YOUR OBJECTIVE: If a line of the records holds the word "beta", copy it out.

+++

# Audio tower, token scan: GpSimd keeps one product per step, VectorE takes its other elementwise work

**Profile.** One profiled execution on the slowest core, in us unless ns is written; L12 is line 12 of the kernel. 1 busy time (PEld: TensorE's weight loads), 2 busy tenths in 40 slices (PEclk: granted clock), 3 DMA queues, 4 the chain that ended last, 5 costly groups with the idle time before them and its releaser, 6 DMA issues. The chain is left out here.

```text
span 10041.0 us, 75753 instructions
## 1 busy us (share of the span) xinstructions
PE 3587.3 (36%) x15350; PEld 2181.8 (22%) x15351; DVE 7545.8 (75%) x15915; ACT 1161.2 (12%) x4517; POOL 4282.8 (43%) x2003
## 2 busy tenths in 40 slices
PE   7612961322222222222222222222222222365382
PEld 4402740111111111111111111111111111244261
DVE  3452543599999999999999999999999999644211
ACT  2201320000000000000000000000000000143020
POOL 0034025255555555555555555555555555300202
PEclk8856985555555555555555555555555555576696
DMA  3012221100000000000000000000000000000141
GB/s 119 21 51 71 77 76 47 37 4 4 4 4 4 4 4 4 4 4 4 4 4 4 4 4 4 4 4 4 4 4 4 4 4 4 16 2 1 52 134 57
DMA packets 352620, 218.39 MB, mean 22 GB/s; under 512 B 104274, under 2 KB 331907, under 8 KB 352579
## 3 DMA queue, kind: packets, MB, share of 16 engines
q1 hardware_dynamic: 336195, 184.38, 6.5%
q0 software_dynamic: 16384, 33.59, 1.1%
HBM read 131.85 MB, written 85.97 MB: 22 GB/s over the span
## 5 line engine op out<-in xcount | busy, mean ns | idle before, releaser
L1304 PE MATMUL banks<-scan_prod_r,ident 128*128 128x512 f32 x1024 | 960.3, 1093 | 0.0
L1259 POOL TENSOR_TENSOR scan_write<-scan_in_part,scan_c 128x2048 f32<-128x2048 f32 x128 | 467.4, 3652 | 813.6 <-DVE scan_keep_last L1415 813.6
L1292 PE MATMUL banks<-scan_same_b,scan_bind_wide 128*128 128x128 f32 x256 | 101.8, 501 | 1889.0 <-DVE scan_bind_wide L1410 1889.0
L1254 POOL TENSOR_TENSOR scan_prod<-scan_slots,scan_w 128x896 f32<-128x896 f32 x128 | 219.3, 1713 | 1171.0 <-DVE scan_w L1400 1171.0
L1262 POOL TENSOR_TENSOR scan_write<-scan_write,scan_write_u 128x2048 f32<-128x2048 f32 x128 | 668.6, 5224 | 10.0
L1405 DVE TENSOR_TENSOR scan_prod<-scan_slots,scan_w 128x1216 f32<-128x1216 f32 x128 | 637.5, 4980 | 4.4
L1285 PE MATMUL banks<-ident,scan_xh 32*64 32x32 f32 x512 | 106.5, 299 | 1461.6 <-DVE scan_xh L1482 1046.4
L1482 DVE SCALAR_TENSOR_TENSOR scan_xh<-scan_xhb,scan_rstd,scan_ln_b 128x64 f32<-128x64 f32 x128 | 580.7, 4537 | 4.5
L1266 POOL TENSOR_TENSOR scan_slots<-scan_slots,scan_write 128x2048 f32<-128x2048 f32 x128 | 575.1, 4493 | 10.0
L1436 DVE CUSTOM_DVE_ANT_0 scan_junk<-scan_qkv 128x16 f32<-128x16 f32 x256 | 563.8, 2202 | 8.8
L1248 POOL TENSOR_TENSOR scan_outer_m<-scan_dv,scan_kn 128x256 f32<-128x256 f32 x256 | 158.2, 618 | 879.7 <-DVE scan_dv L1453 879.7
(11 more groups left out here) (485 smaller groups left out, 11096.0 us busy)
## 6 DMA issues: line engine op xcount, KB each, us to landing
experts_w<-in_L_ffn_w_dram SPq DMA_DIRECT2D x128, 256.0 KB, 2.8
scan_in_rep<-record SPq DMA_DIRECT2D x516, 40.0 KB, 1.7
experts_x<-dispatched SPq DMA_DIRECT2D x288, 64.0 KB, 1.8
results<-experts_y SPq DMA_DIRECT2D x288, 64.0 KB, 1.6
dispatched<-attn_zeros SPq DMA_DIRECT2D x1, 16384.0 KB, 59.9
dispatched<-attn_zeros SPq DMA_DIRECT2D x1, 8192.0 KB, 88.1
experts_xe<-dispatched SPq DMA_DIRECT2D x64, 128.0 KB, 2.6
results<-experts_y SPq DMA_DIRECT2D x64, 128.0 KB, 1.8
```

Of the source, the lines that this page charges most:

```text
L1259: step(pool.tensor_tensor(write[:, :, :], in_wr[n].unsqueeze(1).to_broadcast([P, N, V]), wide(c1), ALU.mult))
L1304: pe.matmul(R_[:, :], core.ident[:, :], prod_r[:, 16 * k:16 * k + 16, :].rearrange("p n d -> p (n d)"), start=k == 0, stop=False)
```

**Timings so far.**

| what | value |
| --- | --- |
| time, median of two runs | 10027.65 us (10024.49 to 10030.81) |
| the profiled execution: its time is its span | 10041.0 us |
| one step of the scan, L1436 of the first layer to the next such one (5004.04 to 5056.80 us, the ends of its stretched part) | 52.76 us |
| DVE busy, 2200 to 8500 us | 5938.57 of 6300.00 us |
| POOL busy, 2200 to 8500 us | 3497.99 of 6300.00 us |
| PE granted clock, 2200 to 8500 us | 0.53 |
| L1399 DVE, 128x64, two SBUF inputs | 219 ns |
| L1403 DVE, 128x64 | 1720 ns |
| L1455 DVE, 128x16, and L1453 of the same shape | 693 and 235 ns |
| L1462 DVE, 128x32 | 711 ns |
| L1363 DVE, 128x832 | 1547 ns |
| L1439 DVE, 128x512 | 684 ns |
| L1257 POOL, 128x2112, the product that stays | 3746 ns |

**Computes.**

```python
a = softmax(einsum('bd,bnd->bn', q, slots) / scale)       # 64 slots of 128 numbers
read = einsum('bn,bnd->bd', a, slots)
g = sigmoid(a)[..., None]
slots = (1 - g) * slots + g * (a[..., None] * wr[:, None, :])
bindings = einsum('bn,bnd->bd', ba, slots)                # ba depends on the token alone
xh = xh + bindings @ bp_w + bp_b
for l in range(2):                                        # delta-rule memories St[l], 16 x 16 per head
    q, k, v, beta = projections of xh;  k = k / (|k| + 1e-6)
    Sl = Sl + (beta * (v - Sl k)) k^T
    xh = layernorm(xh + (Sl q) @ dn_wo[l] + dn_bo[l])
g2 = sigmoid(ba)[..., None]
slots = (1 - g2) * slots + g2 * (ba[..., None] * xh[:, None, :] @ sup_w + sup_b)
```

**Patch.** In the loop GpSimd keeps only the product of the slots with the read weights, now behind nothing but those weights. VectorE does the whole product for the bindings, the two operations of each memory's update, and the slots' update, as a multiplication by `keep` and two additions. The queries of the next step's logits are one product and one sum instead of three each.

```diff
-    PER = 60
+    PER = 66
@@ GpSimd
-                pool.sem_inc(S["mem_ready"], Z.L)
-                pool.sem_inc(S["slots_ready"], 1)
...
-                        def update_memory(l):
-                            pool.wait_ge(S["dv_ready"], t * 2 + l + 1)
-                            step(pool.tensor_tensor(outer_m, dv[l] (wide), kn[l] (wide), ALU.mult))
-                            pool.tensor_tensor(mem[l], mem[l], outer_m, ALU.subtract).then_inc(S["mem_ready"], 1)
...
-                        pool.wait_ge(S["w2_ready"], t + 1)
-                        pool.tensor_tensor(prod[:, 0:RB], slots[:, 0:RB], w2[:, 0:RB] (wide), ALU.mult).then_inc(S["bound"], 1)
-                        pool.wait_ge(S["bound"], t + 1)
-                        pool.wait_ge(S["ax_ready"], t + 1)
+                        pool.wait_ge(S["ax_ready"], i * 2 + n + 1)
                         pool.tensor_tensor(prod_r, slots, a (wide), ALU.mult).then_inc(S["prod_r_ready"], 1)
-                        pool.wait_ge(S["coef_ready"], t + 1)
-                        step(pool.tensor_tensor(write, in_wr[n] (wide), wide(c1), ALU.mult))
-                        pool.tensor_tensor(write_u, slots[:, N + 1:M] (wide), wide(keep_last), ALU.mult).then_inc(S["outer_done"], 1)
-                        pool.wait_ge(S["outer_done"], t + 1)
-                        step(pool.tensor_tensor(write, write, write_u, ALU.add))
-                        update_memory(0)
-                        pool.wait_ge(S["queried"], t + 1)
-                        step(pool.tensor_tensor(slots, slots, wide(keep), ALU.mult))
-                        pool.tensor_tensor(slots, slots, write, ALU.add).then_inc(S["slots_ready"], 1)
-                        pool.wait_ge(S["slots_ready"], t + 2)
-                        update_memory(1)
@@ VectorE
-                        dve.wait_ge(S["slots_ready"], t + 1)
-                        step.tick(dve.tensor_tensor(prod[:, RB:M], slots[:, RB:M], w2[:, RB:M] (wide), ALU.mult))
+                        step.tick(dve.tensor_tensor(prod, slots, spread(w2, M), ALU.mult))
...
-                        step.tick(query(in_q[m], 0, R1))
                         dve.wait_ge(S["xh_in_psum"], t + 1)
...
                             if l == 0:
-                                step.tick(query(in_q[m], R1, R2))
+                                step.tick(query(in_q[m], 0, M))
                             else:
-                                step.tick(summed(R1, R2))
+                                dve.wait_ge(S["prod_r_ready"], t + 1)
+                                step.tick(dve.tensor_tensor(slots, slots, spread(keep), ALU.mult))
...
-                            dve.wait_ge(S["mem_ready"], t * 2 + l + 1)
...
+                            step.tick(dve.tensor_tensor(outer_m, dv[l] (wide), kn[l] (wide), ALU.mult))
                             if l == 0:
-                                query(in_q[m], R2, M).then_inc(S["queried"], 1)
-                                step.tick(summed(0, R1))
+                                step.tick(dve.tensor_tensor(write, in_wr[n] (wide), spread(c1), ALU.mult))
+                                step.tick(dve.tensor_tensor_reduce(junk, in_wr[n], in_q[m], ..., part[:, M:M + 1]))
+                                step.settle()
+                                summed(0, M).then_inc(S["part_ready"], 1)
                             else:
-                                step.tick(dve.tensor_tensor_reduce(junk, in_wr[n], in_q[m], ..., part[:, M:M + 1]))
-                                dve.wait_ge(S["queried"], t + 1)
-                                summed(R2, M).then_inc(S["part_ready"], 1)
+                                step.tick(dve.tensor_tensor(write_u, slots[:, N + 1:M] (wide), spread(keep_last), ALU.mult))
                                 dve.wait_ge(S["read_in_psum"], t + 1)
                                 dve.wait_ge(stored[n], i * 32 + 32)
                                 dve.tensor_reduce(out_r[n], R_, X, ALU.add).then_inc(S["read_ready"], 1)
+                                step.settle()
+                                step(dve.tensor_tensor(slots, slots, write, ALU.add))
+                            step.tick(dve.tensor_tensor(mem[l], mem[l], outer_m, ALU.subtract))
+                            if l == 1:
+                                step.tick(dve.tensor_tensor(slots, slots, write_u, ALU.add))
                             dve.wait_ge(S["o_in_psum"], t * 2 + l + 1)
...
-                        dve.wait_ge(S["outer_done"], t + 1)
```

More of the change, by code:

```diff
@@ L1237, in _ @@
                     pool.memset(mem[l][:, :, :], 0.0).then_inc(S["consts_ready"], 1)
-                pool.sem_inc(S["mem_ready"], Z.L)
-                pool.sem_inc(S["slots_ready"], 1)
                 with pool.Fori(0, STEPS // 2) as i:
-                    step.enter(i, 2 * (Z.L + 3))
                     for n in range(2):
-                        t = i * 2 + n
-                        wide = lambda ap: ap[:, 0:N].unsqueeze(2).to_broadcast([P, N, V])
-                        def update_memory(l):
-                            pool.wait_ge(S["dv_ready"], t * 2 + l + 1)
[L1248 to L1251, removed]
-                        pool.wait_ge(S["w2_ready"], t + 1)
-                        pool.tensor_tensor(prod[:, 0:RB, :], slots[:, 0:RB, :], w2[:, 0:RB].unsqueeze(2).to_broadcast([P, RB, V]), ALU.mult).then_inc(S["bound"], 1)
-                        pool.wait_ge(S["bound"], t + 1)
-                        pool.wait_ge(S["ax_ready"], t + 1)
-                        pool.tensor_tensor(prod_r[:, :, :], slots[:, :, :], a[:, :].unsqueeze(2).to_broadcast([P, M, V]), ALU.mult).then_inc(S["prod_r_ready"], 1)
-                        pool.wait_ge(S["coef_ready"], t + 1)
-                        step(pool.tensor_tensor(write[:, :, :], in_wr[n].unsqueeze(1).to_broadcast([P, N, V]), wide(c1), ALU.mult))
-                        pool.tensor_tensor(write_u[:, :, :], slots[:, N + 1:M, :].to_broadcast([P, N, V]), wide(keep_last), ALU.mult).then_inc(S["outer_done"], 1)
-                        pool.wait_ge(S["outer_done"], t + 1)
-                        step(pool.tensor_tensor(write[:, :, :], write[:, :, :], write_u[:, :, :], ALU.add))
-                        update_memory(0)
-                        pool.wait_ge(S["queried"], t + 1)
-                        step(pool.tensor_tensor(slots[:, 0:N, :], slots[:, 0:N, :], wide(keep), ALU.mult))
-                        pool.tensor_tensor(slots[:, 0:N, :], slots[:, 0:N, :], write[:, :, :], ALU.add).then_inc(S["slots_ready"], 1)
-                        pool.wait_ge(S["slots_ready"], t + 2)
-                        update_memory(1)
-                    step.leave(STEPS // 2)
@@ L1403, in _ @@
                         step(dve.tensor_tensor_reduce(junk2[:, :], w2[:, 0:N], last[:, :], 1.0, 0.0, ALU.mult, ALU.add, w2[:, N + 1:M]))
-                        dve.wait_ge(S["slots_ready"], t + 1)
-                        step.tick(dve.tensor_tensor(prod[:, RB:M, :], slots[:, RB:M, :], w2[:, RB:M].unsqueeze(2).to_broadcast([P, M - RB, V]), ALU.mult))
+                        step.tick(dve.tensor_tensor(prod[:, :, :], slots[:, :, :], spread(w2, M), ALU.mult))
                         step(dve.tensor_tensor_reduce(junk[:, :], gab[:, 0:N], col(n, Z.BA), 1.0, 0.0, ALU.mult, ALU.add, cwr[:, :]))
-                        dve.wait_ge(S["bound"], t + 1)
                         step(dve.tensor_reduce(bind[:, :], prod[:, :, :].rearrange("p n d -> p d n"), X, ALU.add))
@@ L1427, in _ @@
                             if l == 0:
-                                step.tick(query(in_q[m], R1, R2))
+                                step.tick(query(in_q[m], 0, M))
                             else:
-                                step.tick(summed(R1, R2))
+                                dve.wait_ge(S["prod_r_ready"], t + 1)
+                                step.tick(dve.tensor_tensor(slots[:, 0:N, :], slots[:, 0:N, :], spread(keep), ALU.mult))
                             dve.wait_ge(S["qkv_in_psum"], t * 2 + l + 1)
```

+++

YOUR SOLUTION:
    q, k, v, beta = projections of xh;  k = k / (|k| + 1e-6)
    Sl = Sl + (beta * (v - Sl k)) k^T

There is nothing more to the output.